The wholly owned Kobe Steel subsidiary will spend $9.6 million to as much as $19.2 million on the new plant, which will make such equipment as excavators as well as some parts. The facility will have an annual production capacity of 2,000 to 3,000 units.
Since 2002, Kobelco had outsourced construction machinery sales in the U.S. and Europe to CNH Global of the Netherlands. But the partnership was terminated at the end of last year because Kobelco’s American market share had declined sharply.
The Japanese firm began building up its U.S. sales network at the start of the year. It has signed sales agent contracts with about 50 companies nationwide so far. Sales in the U.S. are projected to double to roughly 800 units this year.
Kobelco hopes to boost U.S. sales to 2,000 units in 2015 by adding another 10 or so agents to its network, aiming to take a 10% share of the U.S. market. By launching local production, it expects to offer more price competitive products that fit customers’ preferences.
Kobelco does not make large excavators used in mines, specializing instead in small and midsize models used at construction sites and other locations.

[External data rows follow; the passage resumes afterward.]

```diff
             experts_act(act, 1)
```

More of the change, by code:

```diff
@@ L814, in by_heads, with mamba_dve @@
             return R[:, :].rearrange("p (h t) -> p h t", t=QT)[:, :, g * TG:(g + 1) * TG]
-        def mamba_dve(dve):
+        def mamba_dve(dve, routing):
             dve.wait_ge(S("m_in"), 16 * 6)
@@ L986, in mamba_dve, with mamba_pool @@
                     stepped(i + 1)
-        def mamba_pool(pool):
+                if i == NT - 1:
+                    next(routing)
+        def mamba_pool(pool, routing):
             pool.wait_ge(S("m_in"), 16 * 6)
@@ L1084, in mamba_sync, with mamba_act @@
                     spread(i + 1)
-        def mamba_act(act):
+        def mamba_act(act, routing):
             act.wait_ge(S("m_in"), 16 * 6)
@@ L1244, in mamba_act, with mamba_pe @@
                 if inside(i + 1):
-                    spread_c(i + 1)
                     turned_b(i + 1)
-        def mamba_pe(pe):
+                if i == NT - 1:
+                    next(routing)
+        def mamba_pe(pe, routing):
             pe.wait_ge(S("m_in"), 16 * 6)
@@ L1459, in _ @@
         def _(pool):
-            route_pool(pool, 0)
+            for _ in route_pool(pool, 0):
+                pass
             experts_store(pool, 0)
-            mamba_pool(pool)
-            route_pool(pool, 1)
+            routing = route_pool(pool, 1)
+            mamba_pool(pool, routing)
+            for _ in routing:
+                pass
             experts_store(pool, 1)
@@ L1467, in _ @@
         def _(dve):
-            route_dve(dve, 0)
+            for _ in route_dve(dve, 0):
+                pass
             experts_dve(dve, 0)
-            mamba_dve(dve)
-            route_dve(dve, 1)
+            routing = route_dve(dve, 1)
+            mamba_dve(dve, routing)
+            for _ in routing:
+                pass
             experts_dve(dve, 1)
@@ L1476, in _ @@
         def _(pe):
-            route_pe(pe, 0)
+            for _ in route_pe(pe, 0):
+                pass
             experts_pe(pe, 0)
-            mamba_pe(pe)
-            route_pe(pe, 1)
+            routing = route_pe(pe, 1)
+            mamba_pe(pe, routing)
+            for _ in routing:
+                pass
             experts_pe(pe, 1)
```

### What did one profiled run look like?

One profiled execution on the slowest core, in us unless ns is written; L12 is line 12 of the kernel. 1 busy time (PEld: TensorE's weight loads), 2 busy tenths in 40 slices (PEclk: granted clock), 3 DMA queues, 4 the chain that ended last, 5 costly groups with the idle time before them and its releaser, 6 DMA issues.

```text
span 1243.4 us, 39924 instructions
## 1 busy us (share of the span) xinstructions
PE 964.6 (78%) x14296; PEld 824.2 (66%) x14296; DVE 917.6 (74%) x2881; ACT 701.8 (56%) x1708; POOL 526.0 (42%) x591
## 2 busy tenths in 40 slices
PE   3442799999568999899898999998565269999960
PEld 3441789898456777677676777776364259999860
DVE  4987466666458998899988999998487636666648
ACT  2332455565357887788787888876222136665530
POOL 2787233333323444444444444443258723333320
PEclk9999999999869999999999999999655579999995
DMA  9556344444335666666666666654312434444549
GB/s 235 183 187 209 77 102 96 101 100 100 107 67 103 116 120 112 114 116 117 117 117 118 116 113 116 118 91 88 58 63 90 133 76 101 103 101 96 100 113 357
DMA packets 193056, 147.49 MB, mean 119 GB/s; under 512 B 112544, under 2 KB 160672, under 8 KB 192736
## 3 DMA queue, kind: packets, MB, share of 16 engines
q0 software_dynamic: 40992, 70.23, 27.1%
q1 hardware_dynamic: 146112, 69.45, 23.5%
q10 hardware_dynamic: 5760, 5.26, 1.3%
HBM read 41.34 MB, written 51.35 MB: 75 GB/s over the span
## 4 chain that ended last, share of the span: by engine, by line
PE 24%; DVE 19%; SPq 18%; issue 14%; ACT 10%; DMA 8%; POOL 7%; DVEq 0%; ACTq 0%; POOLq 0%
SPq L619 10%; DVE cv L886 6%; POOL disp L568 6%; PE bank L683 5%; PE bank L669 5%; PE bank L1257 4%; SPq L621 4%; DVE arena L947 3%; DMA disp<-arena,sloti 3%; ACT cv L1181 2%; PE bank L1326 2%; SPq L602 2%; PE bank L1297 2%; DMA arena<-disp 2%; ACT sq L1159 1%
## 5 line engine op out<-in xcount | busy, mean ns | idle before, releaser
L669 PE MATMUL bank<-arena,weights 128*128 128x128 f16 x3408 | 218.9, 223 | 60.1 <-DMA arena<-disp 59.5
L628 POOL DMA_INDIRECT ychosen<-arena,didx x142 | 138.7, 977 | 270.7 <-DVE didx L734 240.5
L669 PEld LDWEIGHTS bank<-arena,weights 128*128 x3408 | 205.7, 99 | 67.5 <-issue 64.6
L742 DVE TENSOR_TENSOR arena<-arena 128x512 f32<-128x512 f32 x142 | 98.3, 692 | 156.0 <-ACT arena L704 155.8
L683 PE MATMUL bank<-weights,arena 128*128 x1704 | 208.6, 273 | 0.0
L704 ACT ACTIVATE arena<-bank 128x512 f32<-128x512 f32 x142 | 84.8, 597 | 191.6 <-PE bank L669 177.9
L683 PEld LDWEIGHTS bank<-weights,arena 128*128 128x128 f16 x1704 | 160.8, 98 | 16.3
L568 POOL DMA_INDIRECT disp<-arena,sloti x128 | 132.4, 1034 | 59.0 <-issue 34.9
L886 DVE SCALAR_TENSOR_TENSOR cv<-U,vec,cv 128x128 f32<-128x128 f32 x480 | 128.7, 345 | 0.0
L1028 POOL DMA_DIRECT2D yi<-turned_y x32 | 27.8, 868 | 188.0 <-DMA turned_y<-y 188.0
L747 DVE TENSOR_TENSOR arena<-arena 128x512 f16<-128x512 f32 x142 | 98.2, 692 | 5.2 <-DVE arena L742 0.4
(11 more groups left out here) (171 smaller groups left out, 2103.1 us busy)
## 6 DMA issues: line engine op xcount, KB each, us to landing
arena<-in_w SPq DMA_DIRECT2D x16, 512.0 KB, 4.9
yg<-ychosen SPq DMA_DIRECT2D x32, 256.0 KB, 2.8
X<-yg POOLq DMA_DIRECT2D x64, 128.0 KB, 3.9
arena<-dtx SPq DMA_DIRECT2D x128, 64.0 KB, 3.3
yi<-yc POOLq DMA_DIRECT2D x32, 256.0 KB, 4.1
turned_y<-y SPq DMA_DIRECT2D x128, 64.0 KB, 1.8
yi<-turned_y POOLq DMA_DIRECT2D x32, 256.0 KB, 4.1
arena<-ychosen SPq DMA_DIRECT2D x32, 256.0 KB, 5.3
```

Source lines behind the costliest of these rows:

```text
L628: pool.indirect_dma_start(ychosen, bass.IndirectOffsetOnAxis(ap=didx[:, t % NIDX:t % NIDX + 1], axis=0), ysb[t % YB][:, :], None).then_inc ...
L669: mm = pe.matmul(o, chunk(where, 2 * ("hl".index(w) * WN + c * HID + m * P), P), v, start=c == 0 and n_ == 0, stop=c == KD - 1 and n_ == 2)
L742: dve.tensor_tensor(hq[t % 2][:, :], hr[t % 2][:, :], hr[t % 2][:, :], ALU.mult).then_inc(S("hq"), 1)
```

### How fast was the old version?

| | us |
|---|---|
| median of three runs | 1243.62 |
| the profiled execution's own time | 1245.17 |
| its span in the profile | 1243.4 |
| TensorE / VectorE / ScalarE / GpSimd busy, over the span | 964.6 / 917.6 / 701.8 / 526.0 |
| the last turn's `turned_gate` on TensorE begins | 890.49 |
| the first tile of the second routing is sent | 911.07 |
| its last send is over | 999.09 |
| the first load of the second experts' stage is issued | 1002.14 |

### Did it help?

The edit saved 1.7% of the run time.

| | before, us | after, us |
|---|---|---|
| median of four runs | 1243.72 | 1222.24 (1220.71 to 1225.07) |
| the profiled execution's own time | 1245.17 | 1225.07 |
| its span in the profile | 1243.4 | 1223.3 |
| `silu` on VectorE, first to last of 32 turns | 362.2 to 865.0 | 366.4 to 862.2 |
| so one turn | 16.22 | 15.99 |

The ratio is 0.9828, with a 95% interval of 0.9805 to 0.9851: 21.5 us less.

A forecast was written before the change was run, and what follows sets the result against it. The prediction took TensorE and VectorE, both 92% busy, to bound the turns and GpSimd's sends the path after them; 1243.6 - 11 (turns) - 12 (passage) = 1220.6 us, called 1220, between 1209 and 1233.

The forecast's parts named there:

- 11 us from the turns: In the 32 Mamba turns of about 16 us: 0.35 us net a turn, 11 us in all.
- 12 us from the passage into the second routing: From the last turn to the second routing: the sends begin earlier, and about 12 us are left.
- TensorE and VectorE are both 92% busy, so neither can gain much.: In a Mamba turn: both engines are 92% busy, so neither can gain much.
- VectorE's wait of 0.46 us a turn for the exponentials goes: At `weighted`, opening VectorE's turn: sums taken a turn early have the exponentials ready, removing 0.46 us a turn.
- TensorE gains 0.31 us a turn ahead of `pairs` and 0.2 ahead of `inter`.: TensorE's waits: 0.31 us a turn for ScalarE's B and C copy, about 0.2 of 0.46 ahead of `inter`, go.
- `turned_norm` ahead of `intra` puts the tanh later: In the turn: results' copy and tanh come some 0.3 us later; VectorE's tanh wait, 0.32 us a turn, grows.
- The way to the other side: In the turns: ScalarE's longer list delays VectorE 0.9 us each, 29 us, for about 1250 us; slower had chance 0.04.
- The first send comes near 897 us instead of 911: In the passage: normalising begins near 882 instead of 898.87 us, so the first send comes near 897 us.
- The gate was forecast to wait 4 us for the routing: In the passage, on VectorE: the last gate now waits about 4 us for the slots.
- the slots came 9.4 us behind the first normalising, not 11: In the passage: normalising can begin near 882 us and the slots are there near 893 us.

Its products are known for good fuel efficiency. Once the new plant goes online, the company may ship products from the U.S. to Chile, Colombia and other South American markets.
Kobe Steel and U.S. Steel expanded their automotive steel sheet plant in the U.S. earlier this year. In addition to boosting output of construction machinery in that country, the Kobe Steel group intends to strengthen other fields expected to grow on the back of the shale gas boom, including machinery for plastic manufacturers and steel mills that use natural gas.